Она забыла и о ветре, и о лесе, и обо всем мире. Видела только себя. И слышала пение сирен.
«Вот она, слава, которую ты давно ждешь. Для этого ты и рождена. Лишь протяни руку – и возьмешь ее. Ты всегда хотела быть прекрасной, неповторимой, уникальной. Только ты достойна этого дара, только ты, только ты…»
И когда из реки вынырнули руки, девушка потянулась к ним всем телом.
Вода в один присест проглотила ее вместе с зеленым пальто. Короткий миг борьбы лишь ненадолго потревожил спокойную серебристую гладь.
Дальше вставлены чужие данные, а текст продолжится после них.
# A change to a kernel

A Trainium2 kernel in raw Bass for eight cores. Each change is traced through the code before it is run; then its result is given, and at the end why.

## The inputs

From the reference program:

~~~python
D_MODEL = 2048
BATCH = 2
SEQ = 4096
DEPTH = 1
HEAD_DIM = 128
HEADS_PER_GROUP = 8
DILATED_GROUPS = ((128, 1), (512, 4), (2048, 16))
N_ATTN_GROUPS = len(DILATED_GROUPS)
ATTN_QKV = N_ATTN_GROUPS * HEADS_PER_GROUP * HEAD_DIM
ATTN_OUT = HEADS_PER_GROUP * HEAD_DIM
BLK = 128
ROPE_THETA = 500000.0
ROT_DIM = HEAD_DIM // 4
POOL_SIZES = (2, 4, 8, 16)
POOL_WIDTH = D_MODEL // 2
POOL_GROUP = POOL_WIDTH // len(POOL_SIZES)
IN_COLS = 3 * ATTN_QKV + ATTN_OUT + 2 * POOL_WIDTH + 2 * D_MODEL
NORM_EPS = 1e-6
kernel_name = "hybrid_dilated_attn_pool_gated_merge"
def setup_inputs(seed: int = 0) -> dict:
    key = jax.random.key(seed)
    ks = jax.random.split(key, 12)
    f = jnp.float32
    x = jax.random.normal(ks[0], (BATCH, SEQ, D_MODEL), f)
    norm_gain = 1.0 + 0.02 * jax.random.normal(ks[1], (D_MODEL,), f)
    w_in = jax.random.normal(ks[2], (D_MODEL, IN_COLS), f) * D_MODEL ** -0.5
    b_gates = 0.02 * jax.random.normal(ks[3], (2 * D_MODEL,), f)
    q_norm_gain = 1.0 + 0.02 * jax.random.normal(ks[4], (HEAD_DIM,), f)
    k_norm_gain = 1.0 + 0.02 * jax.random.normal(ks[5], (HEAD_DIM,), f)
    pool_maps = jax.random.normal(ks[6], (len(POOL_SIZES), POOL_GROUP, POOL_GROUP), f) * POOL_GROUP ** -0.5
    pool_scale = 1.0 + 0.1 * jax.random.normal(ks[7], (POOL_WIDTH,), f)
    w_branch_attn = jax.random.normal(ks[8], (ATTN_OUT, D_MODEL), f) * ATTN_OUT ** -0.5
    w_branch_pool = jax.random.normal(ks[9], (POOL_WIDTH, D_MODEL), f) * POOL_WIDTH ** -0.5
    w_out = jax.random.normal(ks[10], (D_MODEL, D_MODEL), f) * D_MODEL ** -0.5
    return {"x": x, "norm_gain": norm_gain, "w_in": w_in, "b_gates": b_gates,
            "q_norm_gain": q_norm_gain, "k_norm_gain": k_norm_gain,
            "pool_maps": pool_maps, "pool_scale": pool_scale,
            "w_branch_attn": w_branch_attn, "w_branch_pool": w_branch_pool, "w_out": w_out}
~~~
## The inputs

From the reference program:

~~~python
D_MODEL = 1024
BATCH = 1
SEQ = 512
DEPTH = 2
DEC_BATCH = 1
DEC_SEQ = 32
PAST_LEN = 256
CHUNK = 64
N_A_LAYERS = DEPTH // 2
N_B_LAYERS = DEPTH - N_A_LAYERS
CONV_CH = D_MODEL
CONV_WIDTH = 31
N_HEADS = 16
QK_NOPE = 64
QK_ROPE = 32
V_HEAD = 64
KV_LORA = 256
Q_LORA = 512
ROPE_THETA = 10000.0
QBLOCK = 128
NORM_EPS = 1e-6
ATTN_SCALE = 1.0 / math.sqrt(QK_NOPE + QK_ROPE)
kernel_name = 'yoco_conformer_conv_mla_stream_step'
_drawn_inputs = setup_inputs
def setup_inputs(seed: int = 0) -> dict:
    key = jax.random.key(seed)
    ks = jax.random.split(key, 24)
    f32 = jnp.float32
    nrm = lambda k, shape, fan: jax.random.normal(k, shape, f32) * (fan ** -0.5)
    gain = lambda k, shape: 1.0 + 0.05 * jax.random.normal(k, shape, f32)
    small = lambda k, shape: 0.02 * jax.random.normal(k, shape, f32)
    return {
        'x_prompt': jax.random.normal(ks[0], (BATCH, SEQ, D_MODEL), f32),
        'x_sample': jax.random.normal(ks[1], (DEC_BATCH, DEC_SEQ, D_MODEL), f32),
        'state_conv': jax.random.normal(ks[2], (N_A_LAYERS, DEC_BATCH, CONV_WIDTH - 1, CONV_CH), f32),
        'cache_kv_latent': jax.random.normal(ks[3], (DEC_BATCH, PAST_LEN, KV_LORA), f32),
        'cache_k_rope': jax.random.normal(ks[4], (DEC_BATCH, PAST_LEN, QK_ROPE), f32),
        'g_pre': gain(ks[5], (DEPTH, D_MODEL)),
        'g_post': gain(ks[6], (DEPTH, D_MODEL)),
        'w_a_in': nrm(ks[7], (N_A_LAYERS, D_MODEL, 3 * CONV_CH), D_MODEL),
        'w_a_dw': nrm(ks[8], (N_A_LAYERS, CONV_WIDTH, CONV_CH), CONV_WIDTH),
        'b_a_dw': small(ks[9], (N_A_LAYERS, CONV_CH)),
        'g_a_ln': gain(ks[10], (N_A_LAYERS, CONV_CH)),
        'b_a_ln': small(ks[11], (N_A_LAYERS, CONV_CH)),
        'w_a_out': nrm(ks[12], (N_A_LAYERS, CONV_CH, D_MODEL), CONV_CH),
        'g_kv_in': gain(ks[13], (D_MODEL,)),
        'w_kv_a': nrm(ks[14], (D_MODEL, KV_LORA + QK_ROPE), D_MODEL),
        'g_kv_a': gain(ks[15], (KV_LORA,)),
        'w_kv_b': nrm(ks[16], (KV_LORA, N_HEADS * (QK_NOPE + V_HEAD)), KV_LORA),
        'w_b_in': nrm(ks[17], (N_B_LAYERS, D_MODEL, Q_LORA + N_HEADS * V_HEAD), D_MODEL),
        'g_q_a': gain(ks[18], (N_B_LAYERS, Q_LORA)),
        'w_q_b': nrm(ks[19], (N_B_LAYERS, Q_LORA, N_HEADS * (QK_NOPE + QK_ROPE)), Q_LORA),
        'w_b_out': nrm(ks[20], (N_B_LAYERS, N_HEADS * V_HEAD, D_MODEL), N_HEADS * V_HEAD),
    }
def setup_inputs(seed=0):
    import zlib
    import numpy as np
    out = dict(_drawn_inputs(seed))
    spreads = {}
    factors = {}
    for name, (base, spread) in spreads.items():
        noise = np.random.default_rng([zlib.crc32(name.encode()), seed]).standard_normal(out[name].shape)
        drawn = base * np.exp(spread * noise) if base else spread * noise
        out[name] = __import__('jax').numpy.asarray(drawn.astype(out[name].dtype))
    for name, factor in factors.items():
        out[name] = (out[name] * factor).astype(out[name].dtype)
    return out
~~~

И девушки не стало.
А последними словами, сказанными о ней в мире живых, стали такие: «Она тебе и в подметки не годится». Вряд ли кто-то захочет такую эпитафию, но это уже не имеет значения.
Девушка превратилась в ничто. В эхо далекого вздоха, тающее среди летней листвы. Это традиция – оставлять после себя эхо. Наши леса полны таких отзвуков.
Люди всю жизнь ждут, когда же что-нибудь начнется, а вместо этого приходят к концу.
И нечего жаловаться. Все рано или поздно находят свой конец.
В одиночестве
Мне нравится ходить в школу. Нельзя сказать, что я обожаю нашу Бакстерскую школу – тюрьму из красного кирпича, где местная футбольная команда и их болельщицы – «Бакстерские вороны» – острыми клювами поддерживают заведенный порядок. Просто я люблю своих друзей, мне с ними хорошо и весело.
Чаще всего.
У нас в кафетерии свой столик. Первый, кто приходит, сразу же занимает его, и все привыкли видеть за ним нашу неразлучную четверку. Сьюзи в бесформенных толстовках с капюшонами – она или прячет глаза от задир-футболистов, или, наоборот, бросает на них пылающие сердитые взгляды. Роз с ее туманным взглядом и взвешенным мнением. И мы с Харви – всегда сидим бок о бок. Обычно мы весь обед весело болтаем.
Все мы мало рассказываем о своих семьях. По-моему, у дяди Сьюзи есть какие-то серьезные проблемы. Отец Харви – сам по себе проблема. А у Роз отец – преподобный Уолкер. Сложно это – иметь лучшую подругу, у которой отец священник, если твои две тетушки в любой момент могут случайно обронить «Слава Сатане!».
Обычно мы болтаем о книгах и о фильмах, о телепередачах и об искусстве. Харви может многое рассказать о супергероях золотого века, а я – о классических ужастиках.
Сегодня Харви ничего не ест, а говорит еще меньше.
– Что с ним стряслось? – шепнула Сьюзи, когда Харви потащил обратно свой нетронутый поднос. – Его ничто не интересует. Даже Сабрина!